- Pathamkulam Location in Kerala, India Pathamkulam Pathamkulam (India)
- Coordinates: 10°48′0″N 76°20′0″E﻿ / ﻿10.80000°N 76.33333°E
- Country: India
- State: Kerala
- District: Palakkad

Languages
- • Official: Malayalam, English
- Time zone: UTC+5:30 (IST)
- PIN: 679522
- Vehicle registration: KL-51
- Nearest city: ottapalam
- Lok Sabha constituency: Palakkad
- Climate: moderate (Köppen)

= Pathamkulam =

Pathamkulam is a village and ward in Palakkad district, Kerala, India, about 3 kilometers from Vaniamkulam. Pathamkulam translates to "land of 10 ponds". It is located in an agricultural area, where the main crop is rice.
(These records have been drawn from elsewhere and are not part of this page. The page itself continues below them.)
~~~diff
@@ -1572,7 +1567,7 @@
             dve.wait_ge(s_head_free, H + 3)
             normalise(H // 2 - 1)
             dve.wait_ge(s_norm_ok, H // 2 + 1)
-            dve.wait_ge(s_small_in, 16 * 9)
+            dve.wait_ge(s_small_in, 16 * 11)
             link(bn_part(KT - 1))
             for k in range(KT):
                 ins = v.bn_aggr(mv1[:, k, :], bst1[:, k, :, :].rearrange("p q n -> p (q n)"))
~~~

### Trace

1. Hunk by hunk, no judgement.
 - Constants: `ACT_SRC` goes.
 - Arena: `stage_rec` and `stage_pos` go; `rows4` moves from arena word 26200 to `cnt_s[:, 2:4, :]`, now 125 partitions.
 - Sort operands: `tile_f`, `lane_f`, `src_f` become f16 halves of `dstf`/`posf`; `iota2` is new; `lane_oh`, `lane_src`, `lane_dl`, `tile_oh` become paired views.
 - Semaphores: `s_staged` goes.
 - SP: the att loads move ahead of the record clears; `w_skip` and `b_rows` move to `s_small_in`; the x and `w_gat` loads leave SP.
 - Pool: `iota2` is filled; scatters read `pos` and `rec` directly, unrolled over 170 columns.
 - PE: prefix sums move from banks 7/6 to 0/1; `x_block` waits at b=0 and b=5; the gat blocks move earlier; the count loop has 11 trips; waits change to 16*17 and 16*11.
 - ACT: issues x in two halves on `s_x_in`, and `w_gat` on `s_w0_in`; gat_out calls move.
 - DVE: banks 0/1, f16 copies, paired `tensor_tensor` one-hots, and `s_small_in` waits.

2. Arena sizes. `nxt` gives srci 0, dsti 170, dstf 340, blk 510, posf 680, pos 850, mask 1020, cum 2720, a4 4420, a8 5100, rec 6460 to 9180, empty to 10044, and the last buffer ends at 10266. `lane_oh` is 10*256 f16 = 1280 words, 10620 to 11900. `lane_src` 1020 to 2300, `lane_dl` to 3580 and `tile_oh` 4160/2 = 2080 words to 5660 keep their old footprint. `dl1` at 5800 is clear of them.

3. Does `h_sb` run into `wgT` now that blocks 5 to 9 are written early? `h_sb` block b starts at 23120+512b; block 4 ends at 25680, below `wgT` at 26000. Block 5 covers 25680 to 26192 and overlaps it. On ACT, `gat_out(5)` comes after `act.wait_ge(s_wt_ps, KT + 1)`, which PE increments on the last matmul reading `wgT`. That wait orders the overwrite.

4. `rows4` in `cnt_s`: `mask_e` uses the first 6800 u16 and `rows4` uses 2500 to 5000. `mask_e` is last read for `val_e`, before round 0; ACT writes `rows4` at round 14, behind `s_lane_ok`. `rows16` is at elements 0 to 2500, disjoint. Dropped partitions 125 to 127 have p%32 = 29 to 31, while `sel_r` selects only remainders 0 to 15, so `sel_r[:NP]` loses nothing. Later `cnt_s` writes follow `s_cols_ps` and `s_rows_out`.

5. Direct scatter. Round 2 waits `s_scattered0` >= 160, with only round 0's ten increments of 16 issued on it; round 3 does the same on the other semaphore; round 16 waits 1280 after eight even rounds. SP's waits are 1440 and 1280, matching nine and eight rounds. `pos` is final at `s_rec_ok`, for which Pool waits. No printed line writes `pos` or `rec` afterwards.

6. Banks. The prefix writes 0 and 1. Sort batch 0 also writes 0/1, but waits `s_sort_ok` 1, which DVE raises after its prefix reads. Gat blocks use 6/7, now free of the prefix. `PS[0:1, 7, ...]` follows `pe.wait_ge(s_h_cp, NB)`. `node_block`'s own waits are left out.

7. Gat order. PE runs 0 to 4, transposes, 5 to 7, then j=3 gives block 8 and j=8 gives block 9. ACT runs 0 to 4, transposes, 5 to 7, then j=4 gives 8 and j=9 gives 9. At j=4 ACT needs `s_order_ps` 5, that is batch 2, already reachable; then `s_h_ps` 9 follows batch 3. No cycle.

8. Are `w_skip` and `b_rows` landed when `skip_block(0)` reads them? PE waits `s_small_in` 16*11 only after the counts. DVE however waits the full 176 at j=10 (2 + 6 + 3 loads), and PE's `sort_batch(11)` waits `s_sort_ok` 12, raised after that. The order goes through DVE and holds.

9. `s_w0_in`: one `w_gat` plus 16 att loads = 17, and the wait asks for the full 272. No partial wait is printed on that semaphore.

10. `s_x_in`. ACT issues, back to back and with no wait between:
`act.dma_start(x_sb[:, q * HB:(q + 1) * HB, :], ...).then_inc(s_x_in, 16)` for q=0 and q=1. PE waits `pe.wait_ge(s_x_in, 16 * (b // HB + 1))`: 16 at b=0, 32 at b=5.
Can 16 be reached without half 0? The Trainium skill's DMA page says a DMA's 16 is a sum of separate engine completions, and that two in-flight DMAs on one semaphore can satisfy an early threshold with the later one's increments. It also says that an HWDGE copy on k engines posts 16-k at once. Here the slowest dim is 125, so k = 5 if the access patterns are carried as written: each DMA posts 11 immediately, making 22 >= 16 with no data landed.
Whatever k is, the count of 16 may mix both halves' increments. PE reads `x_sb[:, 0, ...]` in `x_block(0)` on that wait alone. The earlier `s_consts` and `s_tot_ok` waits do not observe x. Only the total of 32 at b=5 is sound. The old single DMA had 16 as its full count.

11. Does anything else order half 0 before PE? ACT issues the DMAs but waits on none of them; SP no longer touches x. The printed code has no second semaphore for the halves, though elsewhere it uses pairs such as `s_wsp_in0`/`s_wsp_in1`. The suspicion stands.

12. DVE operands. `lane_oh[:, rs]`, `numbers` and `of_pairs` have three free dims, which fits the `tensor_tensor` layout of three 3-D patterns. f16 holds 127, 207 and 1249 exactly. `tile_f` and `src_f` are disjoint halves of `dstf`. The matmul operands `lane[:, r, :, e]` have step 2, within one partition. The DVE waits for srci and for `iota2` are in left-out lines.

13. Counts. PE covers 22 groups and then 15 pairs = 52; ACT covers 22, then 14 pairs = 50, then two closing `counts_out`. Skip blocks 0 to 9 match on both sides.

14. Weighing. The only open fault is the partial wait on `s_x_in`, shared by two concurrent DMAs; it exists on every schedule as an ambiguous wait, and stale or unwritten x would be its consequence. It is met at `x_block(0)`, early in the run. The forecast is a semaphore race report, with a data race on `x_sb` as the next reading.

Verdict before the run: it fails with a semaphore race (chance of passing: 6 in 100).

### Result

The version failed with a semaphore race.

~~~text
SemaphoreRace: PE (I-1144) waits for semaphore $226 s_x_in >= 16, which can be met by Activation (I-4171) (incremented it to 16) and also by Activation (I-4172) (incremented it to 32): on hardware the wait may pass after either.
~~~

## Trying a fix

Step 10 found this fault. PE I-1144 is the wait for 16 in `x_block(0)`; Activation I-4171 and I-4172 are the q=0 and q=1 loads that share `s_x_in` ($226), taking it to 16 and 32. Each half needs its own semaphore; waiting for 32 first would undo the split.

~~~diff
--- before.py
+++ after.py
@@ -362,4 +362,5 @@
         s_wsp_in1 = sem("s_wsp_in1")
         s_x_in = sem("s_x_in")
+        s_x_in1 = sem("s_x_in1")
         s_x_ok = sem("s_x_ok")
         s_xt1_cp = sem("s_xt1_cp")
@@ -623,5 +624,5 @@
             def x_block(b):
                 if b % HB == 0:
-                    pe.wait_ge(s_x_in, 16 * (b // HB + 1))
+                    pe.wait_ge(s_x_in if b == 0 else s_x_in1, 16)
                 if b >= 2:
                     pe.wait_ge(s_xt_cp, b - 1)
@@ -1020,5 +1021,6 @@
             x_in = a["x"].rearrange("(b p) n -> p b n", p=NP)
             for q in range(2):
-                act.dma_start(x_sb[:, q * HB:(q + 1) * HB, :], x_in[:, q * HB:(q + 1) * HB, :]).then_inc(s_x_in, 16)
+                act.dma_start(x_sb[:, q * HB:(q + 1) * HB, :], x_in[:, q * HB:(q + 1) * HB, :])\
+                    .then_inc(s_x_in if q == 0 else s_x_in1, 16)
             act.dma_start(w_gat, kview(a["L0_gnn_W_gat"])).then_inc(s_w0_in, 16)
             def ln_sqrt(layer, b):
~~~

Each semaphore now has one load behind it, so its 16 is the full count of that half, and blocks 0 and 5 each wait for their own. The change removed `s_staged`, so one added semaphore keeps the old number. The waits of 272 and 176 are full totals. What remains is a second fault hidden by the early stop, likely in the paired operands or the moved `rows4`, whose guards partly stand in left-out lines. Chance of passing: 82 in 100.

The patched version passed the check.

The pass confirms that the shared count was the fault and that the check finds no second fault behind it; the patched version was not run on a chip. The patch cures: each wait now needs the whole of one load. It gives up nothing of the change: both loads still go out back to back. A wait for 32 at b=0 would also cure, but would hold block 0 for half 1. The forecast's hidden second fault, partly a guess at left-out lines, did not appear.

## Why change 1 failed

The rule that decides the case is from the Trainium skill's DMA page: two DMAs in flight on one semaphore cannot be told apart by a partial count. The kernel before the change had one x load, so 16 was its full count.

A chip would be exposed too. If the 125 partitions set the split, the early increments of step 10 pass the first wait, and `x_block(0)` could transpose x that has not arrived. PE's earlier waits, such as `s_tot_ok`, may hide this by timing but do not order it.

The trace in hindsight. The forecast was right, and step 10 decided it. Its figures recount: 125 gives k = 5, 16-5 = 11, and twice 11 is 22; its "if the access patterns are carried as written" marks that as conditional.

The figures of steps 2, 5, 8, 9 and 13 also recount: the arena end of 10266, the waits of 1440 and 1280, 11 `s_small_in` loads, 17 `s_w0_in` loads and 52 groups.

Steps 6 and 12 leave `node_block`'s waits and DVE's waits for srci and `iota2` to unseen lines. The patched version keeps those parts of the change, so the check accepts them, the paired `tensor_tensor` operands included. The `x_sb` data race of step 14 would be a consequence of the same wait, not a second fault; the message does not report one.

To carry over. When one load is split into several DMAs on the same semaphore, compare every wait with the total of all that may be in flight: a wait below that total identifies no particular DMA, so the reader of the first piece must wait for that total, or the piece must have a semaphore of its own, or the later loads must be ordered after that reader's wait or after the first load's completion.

There is an office of the Kerala Agriculture Department, which is a source of employment. One of the major attractions is a temple of the goddess Durga, where the temple festival ("Pooram" in Malayalam) is held each year in February. Apart from all these pathamkulam is very famous for the culture and heritage. Pathamkulam is a typical example of Palakkad village.

==Notable residents==
- Prof. Kayarat Saikrishnan: Recipient of The Shanti Swarup Bhatnagar Prize for Science and Technology (one of the highest science awards in India), 2019.